Task details —
When you reach the line containing "6. The start" in the entries below, start writing out each line exactly, and stop after the line containing "7. Do ACT and".

Start of The data

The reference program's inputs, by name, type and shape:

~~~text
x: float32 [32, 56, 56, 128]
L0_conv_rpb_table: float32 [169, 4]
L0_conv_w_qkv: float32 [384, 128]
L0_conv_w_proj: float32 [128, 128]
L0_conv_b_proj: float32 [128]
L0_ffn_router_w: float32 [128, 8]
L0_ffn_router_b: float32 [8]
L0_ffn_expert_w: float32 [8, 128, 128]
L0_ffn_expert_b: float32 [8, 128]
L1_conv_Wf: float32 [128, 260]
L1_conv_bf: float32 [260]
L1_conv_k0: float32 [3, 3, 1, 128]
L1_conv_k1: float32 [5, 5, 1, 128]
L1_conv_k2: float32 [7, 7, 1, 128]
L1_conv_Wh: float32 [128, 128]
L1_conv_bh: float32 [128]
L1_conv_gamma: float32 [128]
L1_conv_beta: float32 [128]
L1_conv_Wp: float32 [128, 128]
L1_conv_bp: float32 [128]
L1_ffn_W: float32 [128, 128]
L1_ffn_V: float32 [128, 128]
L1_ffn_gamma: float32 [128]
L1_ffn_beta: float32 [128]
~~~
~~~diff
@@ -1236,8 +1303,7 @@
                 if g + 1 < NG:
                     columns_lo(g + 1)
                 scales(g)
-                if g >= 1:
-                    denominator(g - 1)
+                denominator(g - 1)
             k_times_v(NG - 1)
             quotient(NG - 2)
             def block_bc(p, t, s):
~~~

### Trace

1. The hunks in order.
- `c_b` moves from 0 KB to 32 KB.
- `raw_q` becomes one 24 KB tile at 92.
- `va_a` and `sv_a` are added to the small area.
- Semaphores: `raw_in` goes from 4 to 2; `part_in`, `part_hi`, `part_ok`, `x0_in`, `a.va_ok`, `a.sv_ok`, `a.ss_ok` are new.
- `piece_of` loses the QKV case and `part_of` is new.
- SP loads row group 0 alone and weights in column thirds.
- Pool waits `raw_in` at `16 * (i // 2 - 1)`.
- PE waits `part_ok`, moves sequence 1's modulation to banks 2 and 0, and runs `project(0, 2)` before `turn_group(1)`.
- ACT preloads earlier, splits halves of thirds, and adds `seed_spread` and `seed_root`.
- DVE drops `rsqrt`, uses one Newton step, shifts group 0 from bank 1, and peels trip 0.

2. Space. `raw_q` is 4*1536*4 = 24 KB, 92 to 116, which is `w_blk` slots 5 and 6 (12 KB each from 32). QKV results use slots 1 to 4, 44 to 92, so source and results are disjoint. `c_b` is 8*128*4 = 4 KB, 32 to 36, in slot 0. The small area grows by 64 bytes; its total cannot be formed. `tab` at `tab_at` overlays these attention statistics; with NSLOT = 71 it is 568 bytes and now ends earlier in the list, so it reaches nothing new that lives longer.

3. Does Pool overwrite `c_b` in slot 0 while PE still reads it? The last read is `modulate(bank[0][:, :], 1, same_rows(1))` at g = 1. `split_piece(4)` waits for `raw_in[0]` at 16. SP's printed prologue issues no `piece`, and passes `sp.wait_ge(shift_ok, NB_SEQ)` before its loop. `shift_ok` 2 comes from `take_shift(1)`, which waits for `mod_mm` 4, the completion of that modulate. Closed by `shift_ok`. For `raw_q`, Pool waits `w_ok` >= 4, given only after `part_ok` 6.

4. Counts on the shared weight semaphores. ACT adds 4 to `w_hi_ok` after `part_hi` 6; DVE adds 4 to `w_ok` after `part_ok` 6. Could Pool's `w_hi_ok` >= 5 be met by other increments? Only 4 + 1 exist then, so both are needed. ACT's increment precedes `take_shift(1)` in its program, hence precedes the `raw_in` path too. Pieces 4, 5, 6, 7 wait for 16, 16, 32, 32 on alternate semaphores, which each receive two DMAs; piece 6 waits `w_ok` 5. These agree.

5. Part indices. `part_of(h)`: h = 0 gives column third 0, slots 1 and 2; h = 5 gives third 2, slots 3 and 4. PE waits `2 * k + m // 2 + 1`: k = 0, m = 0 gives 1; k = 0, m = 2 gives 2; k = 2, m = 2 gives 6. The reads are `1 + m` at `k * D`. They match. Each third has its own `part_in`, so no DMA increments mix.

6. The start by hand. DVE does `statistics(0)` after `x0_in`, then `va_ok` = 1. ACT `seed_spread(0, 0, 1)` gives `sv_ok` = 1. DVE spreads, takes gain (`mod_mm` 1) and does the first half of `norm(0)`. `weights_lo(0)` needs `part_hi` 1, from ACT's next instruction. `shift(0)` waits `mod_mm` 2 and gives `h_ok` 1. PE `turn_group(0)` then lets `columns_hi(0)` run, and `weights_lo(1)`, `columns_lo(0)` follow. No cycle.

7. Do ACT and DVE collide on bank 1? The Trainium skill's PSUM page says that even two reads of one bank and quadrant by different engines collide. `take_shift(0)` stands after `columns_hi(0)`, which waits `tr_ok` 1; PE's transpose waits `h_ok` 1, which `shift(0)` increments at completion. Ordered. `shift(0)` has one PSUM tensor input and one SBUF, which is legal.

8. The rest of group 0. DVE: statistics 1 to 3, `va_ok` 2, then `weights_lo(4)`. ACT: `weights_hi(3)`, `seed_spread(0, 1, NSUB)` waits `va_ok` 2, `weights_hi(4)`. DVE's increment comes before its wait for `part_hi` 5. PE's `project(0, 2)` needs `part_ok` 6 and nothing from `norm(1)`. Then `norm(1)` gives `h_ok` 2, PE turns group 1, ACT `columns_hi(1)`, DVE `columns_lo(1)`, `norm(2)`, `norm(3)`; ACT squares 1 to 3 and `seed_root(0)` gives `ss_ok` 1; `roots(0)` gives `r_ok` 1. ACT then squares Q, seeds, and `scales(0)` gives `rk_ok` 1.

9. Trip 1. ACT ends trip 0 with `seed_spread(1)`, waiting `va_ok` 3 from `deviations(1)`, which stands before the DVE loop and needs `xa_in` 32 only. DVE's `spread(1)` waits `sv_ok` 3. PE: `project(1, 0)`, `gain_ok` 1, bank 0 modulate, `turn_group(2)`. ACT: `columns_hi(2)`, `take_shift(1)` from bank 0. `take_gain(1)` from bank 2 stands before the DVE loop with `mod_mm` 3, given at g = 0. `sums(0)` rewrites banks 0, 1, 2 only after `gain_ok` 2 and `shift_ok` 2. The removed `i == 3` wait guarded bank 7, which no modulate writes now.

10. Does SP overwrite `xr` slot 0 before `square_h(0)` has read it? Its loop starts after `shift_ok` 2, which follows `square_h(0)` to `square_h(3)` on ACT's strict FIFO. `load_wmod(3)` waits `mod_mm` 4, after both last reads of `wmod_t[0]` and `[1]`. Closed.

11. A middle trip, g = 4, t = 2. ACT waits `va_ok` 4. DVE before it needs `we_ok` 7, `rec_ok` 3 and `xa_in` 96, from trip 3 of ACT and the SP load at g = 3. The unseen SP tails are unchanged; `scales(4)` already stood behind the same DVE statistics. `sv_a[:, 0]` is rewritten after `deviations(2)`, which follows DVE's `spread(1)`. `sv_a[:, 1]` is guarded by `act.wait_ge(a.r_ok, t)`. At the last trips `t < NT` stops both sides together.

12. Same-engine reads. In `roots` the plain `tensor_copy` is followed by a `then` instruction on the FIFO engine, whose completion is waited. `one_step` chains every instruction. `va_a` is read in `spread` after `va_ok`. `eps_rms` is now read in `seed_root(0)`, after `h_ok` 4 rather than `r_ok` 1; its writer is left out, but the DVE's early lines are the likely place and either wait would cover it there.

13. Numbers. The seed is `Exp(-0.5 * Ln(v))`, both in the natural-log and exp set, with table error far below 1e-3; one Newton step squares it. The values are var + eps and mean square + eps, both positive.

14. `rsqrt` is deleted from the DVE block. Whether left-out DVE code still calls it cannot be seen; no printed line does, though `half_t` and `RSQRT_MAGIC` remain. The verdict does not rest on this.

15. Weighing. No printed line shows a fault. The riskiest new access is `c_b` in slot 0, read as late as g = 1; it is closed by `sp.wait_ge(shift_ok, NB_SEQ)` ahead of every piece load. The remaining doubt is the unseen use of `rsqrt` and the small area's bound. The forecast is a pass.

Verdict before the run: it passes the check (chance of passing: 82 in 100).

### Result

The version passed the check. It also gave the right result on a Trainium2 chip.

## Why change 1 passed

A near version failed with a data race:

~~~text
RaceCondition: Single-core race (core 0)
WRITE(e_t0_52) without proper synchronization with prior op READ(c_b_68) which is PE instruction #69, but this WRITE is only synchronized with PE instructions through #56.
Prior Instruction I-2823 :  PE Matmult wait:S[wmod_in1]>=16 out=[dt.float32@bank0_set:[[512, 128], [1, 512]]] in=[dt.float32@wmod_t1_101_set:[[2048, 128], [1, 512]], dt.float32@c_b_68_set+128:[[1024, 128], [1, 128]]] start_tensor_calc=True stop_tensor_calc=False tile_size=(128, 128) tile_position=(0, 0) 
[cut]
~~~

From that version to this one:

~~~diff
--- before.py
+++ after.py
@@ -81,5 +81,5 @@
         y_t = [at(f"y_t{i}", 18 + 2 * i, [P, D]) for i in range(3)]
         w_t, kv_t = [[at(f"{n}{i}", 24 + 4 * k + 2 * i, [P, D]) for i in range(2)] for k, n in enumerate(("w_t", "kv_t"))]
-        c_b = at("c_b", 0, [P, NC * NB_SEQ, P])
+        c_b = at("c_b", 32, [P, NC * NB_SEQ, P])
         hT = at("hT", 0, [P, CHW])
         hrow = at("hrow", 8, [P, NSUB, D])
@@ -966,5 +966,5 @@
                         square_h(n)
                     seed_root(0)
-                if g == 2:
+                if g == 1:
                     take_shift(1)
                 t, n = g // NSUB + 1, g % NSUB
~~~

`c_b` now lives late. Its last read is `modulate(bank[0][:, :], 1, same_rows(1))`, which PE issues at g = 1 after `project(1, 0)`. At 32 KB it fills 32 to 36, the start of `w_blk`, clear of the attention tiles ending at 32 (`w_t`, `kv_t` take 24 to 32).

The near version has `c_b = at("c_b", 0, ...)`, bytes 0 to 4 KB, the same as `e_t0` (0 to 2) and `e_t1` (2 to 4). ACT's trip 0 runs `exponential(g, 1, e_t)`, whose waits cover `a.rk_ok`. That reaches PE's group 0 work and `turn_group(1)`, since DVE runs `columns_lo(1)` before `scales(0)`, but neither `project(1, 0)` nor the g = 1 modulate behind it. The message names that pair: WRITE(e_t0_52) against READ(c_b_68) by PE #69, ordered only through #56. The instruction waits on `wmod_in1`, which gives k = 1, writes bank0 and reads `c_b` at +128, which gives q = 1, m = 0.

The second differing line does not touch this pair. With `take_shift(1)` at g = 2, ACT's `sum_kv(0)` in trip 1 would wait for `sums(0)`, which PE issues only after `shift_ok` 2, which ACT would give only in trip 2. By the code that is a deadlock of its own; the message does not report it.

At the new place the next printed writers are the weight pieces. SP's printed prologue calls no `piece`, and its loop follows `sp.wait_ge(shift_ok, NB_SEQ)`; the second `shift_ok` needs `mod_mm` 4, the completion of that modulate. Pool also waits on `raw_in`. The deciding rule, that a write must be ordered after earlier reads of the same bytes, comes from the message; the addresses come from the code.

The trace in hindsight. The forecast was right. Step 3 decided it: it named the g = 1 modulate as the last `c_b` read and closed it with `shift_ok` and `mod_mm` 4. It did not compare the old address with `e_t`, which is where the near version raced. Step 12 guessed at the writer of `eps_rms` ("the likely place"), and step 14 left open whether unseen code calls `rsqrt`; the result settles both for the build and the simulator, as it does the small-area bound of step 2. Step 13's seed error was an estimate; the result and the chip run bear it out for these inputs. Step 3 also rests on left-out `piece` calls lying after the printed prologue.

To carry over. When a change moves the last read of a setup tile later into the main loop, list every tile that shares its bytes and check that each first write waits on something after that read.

End of The data

Response area —
6. The start by hand. DVE does `statistics(0)` after `x0_in`, then `va_ok` = 1. ACT `seed_spread(0, 0, 1)` gives `sv_ok` = 1. DVE spreads, takes gain (`mod_mm` 1) and does the first half of `norm(0)`. `weights_lo(0)` needs `part_hi` 1, from ACT's next instruction. `shift(0)` waits `mod_mm` 2 and gives `h_ok` 1. PE `turn_group(0)` then lets `columns_hi(0)` run, and `weights_lo(1)`, `columns_lo(0)` follow. No cycle.

7. Do ACT and DVE collide on bank 1? The Trainium skill's PSUM page says that even two reads of one bank and quadrant by different engines collide. `take_shift(0)` stands after `columns_hi(0)`, which waits `tr_ok` 1; PE's transpose waits `h_ok` 1, which `shift(0)` increments at completion. Ordered. `shift(0)` has one PSUM tensor input and one SBUF, which is legal.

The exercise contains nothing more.